Does anyone have an experience with a huge life change (moving to a completely different country, changing careers simultaneously) like this? Any advice on how to deal would be great. I think I'm more stressed than I feel at the moment.

Thank you.

edit: spelling.

[This message edited by theansweris42 at 10:25 PM, August 5th (Tuesday)]

FightingBack posted 8/6/2014 00:42 AM

No, sorry. I have no experience with that kind of huge life change, but I just wanted to wish you all the best in your exciting adventure.

Good luck!

theansweris42 posted 8/6/2014 01:25 AM

Thank you, FightingBack!

bionicgal posted 8/6/2014 07:38 AM

I am always more stressed than I feel, so try to take care of yourself and remember what a big thing you are doing when you are upset and don't know why.

It sounds like an exciting time, with room for growth for both of you. Try not to be distracted by all the "newness" and remember to feed your relationship. Also, have a blast. Doing adventurous things together has to be good for your relationship!

deena04 posted 8/6/2014 07:40 AM

Good luck; maybe this move could be a fresh start for you guys. Sometimes although change is scary, it can be good.

william posted 8/6/2014 07:52 AM

ive made moves like this several times in my life.

one important thing is to "stop" comparing whats different when you get there and whats better/worse. just accept its different. many get trapped into this and somehow manage to never be happy, no matter where they are, with where they are.

also, try to keep the best habits you learned where you were but be open to new ones where you go.

try to avoid associating with groups of ex-patriots. make friends who are locals. they will enrich your life.

MovingUpward posted 8/6/2014 08:00 AM

You've got some good advice. I have only had to do short term (3 week stints) assignments on the opposite side of the world so my experience doesn't lend well to spending a long term. Anywho, I wanted to pass on congratulations for going to get your Master's and wish you luck in this adventure.

Amazingyetlost posted 8/7/2014 12:54 PM

Hi theansweris42
My H and I met while we were both working in SE Asian country. That place became very very special to us. The situ that lead up to his A was that he changed job due to layoff, and went to a European venue. Okay so different than your situ in that you both are going to Brit venue together, but I wanted to share this about what I saw as a trigger for stresses that lead the way to A's:

The expat community that you may associate with is colourfull and interesting -- but the community is also populated by an amazing number of a$$holes who are living the life and doing the dirty because there is a culture of "geographical separation" which is celebrated and used as an excuse to cheat ( and UN and NGO people, I am *so* looking at you when I say this ).
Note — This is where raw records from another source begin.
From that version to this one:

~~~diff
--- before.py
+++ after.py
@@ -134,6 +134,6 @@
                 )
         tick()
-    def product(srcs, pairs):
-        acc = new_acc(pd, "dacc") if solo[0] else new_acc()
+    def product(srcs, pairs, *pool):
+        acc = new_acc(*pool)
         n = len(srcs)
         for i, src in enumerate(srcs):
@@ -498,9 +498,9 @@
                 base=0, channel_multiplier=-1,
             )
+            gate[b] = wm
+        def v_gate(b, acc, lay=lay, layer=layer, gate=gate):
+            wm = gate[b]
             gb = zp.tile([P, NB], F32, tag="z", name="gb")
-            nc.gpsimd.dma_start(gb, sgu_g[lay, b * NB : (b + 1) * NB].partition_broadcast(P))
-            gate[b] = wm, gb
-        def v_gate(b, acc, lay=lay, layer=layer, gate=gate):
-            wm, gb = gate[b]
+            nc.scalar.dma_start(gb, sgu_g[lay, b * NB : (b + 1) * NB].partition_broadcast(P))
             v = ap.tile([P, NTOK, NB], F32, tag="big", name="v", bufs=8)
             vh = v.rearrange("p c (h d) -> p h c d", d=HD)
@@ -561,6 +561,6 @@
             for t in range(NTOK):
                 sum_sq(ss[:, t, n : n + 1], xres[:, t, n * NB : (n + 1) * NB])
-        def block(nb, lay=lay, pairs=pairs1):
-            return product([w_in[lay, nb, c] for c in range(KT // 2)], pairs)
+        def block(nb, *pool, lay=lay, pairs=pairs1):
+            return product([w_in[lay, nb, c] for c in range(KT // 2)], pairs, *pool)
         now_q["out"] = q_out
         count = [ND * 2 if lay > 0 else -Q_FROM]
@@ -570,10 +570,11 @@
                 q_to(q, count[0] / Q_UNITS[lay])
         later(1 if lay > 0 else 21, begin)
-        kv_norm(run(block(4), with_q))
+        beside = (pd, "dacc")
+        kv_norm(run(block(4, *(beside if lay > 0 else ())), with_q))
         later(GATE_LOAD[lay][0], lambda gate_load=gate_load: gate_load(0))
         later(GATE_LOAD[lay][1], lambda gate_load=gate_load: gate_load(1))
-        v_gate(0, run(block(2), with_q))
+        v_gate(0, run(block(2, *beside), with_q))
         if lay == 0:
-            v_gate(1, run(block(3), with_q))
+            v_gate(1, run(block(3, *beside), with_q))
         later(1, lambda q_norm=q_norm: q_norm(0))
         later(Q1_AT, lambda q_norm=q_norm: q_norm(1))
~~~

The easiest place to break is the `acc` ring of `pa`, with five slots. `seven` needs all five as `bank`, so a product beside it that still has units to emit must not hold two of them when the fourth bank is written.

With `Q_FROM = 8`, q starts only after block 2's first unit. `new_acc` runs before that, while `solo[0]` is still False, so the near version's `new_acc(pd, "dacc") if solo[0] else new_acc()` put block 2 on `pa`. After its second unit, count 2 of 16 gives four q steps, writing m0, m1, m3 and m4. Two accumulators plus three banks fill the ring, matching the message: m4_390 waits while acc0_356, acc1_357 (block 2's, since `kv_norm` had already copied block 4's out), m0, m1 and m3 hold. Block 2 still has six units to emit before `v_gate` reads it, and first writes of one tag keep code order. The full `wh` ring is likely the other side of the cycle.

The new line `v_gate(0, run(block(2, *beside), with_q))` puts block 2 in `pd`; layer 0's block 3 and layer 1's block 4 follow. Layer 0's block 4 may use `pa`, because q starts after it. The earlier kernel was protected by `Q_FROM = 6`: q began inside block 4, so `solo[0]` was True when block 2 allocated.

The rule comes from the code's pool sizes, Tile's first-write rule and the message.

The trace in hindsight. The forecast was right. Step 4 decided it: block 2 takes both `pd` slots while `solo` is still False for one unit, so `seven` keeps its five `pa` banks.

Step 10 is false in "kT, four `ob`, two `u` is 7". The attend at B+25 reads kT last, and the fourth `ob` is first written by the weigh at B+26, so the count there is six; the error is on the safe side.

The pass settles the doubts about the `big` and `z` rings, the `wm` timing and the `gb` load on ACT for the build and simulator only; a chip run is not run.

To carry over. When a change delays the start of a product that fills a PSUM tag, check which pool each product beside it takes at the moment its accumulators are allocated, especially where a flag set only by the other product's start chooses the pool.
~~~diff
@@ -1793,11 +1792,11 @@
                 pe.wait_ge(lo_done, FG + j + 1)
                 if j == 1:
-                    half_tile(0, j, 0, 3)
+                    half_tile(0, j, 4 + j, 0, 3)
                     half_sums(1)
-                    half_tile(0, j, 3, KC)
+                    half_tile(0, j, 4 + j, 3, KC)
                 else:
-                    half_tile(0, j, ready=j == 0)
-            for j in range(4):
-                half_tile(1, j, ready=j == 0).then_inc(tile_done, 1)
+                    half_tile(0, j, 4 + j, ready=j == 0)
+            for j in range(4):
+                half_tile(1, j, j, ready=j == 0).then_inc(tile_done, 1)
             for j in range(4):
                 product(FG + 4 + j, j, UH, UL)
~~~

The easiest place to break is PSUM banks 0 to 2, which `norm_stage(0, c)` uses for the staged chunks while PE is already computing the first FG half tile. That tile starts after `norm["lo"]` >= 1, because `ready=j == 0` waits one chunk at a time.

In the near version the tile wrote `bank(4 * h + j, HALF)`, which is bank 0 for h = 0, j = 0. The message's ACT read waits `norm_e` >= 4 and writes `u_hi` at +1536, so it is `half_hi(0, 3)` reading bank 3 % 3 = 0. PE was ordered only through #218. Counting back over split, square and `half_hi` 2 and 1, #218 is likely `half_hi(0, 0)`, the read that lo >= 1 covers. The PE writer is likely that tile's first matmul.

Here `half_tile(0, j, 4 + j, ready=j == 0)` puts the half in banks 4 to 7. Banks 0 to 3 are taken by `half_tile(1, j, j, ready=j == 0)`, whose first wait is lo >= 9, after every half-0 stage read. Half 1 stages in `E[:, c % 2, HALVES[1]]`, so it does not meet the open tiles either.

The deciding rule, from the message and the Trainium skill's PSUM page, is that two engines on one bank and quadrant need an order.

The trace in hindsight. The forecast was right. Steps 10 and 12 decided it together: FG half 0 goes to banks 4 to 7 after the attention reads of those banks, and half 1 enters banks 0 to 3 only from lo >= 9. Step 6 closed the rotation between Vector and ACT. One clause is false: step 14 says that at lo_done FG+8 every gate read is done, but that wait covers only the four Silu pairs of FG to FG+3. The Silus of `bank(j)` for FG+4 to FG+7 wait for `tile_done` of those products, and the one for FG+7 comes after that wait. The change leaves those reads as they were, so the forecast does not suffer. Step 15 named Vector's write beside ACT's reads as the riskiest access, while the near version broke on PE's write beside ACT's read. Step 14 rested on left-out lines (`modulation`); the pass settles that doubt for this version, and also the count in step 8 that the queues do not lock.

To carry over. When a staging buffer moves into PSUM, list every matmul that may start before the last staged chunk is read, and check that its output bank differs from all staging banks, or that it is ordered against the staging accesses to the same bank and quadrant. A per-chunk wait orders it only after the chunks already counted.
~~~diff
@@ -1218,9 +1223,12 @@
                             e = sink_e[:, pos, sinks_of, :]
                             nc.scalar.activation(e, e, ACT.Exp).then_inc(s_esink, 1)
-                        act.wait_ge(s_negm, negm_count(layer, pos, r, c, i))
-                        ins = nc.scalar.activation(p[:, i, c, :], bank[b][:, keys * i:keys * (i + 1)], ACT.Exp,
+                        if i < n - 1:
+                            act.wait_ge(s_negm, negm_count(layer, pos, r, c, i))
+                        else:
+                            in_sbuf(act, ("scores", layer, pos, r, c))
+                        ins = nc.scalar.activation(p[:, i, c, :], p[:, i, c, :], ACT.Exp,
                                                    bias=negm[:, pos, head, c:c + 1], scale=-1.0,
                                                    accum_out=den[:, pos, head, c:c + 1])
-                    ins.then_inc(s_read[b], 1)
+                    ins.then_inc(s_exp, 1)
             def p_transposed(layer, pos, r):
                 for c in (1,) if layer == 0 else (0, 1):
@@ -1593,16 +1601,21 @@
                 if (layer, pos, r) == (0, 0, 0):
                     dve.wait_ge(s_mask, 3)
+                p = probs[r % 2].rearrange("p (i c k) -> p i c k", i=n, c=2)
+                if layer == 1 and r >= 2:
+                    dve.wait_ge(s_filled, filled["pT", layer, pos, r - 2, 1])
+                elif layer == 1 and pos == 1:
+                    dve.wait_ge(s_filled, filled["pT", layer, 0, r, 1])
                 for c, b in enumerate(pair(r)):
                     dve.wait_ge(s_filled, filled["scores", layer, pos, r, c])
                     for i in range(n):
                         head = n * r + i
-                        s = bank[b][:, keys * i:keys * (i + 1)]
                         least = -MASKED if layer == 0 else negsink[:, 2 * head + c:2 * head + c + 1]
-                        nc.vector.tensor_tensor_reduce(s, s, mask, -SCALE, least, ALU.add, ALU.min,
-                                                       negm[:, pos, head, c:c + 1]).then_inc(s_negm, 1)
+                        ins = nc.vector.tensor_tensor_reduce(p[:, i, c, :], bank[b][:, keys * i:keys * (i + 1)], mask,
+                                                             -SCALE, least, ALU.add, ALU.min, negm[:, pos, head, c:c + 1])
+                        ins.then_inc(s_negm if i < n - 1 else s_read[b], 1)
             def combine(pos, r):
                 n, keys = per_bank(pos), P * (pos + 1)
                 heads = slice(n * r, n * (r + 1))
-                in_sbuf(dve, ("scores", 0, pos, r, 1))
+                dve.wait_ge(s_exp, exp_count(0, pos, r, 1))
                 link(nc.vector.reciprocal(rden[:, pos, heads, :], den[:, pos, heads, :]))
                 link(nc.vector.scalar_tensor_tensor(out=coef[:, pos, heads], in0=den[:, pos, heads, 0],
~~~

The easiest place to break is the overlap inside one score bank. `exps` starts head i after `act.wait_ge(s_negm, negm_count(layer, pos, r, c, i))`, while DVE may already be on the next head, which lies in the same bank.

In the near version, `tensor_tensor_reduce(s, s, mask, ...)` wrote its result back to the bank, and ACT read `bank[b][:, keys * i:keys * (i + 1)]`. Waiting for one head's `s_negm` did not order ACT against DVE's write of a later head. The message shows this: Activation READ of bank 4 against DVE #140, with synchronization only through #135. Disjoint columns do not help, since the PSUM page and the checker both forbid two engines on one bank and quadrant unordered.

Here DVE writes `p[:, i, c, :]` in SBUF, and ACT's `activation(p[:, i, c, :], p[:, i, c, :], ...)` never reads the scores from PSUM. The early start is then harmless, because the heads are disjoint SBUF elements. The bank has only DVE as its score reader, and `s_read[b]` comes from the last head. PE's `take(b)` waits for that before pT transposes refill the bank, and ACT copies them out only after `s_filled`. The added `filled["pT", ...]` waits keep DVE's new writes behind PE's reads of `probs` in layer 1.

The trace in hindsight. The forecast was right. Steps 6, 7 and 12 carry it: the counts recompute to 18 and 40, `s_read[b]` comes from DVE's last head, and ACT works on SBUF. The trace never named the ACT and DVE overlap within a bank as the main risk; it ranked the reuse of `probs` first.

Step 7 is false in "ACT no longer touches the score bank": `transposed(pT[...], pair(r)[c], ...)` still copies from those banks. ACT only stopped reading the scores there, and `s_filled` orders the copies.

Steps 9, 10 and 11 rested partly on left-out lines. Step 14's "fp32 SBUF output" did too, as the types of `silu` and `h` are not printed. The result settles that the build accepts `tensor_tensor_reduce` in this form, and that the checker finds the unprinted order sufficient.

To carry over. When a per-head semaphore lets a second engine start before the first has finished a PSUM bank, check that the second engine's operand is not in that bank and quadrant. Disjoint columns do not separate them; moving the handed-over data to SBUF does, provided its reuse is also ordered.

I'm not exaggerating this; I have seen this for years, watched my friends suffer in their own relationships when they were hit by it, and now am here because my M got hit by it.

Yes, have friends among the expat community but fine tune your radar, because there will be predators who are exceptionally well versed in the art of "friends with benefits" and offers of a shoulder to cry on if culture shock affects former WS. You both will be experiencing big big changes with living situ and career changes -- so recognise that THIS is the time when you especially have to lean in to each other, and that comfort from *any* outside source just isn't acceptable in your R.

Having said all this, I also want to congratulate you both to be making big changes, and my fondest wish is that this is a blank canvas for your R. Be excited, savour the experience, and love each other like you are each the only person the other has -- which is true.